TASK BRIEF
Which lines come from the start of the records through the line that holds "- **The stage"? Write them out word for word.

• • •

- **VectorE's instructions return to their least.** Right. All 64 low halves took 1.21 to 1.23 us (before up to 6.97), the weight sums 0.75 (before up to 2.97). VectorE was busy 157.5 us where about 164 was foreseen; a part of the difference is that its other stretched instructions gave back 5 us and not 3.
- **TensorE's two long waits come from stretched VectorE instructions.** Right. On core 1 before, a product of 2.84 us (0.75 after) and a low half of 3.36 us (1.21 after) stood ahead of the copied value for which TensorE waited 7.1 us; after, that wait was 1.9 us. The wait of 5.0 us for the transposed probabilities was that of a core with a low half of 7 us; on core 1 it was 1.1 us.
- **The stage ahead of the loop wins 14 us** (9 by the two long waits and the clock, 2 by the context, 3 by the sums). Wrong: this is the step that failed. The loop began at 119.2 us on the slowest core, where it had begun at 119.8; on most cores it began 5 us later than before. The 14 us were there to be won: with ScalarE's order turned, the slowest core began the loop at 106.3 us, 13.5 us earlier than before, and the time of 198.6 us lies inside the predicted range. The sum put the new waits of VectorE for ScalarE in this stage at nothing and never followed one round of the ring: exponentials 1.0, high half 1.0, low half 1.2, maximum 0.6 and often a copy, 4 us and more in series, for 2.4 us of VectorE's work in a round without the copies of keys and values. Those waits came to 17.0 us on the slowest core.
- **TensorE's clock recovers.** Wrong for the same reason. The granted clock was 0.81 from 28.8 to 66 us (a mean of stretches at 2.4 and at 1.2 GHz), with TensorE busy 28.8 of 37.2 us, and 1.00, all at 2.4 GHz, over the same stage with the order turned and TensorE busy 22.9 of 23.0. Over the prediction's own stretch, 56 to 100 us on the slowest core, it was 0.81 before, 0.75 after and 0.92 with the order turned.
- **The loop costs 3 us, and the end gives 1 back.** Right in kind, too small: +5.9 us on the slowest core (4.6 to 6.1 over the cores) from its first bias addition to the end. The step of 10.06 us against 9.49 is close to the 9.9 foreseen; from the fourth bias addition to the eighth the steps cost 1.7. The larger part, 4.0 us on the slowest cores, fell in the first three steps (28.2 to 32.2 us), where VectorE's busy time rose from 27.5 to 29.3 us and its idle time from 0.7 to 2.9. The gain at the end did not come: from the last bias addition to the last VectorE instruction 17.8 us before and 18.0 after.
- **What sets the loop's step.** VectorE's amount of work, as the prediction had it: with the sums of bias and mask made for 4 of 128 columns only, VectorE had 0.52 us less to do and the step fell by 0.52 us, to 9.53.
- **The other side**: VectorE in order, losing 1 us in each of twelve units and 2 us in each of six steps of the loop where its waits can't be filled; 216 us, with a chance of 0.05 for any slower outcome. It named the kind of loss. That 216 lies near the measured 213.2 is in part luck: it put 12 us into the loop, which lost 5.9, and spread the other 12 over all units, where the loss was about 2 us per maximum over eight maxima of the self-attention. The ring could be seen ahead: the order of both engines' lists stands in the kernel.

• • •

TASK OUTPUT
- **VectorE's instructions return to their least.** Right. All 64 low halves took 1.21 to 1.23 us (before up to 6.97), the weight sums 0.75 (before up to 2.97). VectorE was busy 157.5 us where about 164 was foreseen; a part of the difference is that its other stretched instructions gave back 5 us and not 3.
- **TensorE's two long waits come from stretched VectorE instructions.** Right. On core 1 before, a product of 2.84 us (0.75 after) and a low half of 3.36 us (1.21 after) stood ahead of the copied value for which TensorE waited 7.1 us; after, that wait was 1.9 us. The wait of 5.0 us for the transposed probabilities was that of a core with a low half of 7 us; on core 1 it was 1.1 us.
- **The stage ahead of the loop wins 14 us** (9 by the two long waits and the clock, 2 by the context, 3 by the sums). Wrong: this is the step that failed. The loop began at 119.2 us on the slowest core, where it had begun at 119.8; on most cores it began 5 us later than before. The 14 us were there to be won: with ScalarE's order turned, the slowest core began the loop at 106.3 us, 13.5 us earlier than before, and the time of 198.6 us lies inside the predicted range. The sum put the new waits of VectorE for ScalarE in this stage at nothing and never followed one round of the ring: exponentials 1.0, high half 1.0, low half 1.2, maximum 0.6 and often a copy, 4 us and more in series, for 2.4 us of VectorE's work in a round without the copies of keys and values. Those waits came to 17.0 us on the slowest core.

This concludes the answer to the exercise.